Behavpy_HMM provides a wrapper function for hmmlearn multinomial model. The method extends the hmmlearn model by automatically manipulating the data into a readable format for training. Additionally, the method provides the option to randomise the initialised transmission / observable parameters to train the model several times. Each iterative model is compared to the best previous performing model with the hopes of avoiding reach a local minima during hmmlearns own internal iterative process.
As mentioned previously the HMM used here is categorical, therefore only select data that is categorically discrete. For example here we will be using activity, with not moving being one state and moving the other. These states as data must be in integer form. So this example, not moving will = 0 and moving will = 1. Follow this example if using more states, so if you have three states use the integers 0, 1, 2.
In setting up the HMM you have to specify how many hidden states your system will have and the what states can transition into one another. See below for an example.

Setting up

# the setup for .hmm_train()

# name your hidden states and observables. This is just purely for visualising the output and setting the number of hidden states!
hidden_states = ['Deep sleep', 'Light sleep', 'Light awake', 'Active awake']
observable_variables = ['inactive', 'active']

# if you believe your hidden states can only transition into specific states or there's a flow you can setup the model to train with this in mind.

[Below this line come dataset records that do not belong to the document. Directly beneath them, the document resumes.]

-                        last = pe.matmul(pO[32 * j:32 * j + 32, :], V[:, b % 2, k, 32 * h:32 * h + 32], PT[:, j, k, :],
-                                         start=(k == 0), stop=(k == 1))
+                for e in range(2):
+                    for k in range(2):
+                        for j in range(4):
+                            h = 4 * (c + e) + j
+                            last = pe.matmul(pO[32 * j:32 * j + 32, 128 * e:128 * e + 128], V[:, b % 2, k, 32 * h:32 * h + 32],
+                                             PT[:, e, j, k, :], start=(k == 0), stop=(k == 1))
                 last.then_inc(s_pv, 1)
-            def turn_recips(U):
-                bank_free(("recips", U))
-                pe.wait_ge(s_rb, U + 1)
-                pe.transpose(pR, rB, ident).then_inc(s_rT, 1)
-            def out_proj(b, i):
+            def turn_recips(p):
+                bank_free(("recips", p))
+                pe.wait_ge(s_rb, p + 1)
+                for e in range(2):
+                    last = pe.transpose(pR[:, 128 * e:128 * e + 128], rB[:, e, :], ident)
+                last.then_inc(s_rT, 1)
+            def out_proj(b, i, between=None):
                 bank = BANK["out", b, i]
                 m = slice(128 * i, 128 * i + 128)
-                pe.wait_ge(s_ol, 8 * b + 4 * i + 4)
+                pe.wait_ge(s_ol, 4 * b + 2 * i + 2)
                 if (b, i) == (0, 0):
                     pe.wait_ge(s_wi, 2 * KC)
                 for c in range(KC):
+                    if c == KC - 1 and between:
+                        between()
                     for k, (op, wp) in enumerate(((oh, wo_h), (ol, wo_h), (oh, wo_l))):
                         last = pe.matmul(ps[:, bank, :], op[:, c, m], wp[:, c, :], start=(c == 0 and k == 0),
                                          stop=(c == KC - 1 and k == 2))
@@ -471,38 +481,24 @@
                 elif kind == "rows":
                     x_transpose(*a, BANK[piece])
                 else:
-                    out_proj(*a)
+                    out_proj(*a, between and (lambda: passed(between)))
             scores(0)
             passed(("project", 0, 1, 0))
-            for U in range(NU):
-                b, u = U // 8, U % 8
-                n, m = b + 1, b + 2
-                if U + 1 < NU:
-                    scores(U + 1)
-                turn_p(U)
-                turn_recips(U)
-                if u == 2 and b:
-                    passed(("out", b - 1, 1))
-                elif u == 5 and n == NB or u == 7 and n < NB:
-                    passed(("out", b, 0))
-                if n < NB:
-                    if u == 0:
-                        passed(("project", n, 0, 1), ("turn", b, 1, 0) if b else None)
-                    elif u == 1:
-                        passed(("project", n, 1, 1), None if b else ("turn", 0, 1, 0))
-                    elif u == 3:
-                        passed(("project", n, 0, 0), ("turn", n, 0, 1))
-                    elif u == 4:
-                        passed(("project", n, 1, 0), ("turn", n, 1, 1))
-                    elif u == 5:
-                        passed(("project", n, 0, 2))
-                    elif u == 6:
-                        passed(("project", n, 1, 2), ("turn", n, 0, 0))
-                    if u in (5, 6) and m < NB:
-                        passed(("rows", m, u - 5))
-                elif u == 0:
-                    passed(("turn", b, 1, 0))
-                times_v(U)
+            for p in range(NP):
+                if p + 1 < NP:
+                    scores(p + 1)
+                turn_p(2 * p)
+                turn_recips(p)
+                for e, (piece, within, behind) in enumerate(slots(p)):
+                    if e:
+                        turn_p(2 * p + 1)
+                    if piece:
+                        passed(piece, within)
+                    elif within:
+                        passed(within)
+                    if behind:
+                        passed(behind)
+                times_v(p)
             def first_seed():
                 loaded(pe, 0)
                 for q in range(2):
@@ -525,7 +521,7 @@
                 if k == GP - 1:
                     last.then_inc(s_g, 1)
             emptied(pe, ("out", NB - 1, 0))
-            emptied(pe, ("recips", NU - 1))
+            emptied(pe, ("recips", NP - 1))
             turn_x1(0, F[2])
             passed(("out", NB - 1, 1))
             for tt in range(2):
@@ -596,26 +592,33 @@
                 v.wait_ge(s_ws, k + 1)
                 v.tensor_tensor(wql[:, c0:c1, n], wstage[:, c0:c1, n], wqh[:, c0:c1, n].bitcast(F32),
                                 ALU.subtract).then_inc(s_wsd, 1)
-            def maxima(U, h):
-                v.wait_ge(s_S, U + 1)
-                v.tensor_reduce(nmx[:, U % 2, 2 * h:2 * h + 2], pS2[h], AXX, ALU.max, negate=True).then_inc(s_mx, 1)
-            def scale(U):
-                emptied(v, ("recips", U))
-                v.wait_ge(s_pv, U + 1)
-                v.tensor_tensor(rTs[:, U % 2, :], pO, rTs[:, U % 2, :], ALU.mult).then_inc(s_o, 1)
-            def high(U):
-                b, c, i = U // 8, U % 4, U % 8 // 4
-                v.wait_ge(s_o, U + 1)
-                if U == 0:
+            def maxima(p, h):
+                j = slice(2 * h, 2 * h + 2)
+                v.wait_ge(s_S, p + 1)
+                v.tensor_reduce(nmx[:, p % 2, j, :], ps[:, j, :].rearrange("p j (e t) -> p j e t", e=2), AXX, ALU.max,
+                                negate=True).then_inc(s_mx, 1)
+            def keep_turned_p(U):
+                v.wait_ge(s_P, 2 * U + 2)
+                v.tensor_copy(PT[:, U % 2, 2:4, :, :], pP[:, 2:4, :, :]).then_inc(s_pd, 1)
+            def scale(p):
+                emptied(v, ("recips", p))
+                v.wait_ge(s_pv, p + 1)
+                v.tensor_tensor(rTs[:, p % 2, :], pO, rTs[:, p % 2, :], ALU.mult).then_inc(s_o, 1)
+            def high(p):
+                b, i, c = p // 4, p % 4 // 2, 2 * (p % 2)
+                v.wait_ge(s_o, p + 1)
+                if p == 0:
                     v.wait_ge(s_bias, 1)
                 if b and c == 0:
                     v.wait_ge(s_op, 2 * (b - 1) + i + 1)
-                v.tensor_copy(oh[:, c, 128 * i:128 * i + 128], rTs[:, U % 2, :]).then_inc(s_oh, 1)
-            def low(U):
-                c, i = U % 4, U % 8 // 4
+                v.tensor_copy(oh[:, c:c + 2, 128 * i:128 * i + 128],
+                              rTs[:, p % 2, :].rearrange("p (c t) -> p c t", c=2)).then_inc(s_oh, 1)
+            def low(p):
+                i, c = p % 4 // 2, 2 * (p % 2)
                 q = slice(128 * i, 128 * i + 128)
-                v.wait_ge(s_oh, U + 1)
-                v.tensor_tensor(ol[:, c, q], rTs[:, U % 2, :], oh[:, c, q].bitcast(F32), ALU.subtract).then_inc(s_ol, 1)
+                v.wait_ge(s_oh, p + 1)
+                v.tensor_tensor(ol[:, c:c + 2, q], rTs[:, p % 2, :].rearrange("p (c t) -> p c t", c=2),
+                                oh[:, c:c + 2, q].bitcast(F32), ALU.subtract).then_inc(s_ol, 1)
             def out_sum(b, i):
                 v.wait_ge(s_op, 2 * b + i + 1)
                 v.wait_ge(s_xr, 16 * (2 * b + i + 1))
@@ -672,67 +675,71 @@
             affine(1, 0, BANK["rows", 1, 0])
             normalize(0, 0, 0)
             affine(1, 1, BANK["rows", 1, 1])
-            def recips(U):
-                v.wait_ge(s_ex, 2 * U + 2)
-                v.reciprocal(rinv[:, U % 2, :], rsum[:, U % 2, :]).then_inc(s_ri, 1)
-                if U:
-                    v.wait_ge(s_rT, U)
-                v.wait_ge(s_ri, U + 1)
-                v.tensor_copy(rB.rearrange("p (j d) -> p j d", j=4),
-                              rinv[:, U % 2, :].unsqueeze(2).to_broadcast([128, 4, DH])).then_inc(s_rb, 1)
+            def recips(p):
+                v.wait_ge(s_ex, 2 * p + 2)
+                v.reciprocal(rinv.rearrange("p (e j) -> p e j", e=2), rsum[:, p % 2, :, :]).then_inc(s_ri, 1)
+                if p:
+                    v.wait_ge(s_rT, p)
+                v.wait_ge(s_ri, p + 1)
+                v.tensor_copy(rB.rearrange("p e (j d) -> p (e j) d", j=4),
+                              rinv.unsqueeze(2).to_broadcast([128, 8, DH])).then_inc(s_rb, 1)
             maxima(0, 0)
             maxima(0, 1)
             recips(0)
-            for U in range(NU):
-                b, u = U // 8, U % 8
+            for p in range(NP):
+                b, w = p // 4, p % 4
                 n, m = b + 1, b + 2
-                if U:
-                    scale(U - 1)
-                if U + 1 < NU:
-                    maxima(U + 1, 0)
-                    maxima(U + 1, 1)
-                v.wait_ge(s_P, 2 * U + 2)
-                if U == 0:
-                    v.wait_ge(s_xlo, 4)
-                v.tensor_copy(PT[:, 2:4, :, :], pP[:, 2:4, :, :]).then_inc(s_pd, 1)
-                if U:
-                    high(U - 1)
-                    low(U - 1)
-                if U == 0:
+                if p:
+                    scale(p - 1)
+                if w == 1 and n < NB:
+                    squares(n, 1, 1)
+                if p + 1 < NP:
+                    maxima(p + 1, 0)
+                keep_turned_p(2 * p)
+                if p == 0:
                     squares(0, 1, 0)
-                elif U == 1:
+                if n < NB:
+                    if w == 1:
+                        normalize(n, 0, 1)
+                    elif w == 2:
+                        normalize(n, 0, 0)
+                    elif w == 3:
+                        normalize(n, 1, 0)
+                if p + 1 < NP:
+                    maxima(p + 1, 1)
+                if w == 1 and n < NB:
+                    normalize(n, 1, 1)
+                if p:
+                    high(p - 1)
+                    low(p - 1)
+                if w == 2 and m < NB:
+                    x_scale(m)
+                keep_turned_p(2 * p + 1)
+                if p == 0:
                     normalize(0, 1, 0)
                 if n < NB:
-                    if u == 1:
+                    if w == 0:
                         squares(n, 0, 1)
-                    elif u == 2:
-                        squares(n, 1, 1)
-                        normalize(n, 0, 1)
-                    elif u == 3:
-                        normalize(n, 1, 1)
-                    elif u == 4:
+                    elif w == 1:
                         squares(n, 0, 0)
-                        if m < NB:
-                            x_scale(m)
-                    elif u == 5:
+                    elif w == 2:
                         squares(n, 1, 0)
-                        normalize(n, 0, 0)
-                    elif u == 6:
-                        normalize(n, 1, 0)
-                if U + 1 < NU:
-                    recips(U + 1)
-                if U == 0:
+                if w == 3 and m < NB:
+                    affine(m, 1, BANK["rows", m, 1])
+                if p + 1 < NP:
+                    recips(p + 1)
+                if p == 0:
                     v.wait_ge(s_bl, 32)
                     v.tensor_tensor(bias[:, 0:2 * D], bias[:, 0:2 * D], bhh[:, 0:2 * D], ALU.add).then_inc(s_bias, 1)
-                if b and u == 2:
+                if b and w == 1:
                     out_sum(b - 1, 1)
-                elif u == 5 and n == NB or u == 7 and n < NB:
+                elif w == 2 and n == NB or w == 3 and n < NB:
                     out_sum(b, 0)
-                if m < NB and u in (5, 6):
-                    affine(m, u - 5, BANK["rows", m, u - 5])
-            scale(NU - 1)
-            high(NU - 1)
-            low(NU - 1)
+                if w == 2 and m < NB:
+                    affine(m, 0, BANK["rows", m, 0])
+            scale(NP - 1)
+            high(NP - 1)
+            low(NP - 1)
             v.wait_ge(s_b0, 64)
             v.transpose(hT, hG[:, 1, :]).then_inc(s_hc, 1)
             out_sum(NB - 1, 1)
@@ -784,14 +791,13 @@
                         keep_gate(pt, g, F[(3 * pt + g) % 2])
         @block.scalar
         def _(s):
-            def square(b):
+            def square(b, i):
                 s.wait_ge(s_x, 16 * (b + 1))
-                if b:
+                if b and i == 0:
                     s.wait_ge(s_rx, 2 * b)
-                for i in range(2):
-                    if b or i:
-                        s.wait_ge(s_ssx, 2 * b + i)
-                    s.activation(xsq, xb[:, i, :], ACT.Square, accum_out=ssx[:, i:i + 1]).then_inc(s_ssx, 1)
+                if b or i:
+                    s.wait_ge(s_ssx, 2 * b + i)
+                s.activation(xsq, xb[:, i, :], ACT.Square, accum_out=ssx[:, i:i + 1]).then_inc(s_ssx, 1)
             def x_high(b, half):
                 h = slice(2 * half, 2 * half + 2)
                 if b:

Have the transitions you want to happen set as 'rand' and those that can't as 0
t_prob = np.array([['rand', 'rand', 'rand', 0.00],
                   ['rand', 'rand', 'rand', 0.00],
                   [0.00, 'rand', 'rand', 'rand'],
                   [0.00, 'rand', 'rand', 'rand']])

# Make sure your emission matrix aligns with your categories
em_prob =  np.array([[1, 0],
                     [1,0],
                     ['rand', 'rand'],
                     ['rand', 'rand']])
                     
# the shape of each array should be len(hidden_states) X len(names). E.g. 4x4 and 4x2 respectively

You can leave trans_probs and em_prob as None to have all transitions randomised before each iteration

Training

# add the above variables to the hmm_train method
# iterations is the number of loops with a new randomised parameters
# hmm_interactions is the number of loops within hmmlearn before it stops. This is superceeded by tol, with is the difference in the logliklihood score per interation within hmmlearn
# save the best performing model as a .pkl file
df.hmm_train(
        states = hidden_states, 
        observables = observable_variables, 
        var_column = 'moving', 
        trans_probs = t_prob, 
        emiss_probs = em_prob, 
        start_probs = None, 
        iterations = 10, 
        hmm_iterations = 100, 
        tol = 2, 
        t_column = 't', 
        bin_time = 60, 
        file_name = 'experiment_hmm.pkl', # replace with your own file name
        verbose = False)
# If verbose is true the logliklihood per hmm iteraition is printed to screen

Diving deeper! To find the best model the dataset will be split into a test (10%) and train (90%) datasets. Each successive model will be scored against the best on the test dataset. The best scoring model will be the final save to your file name.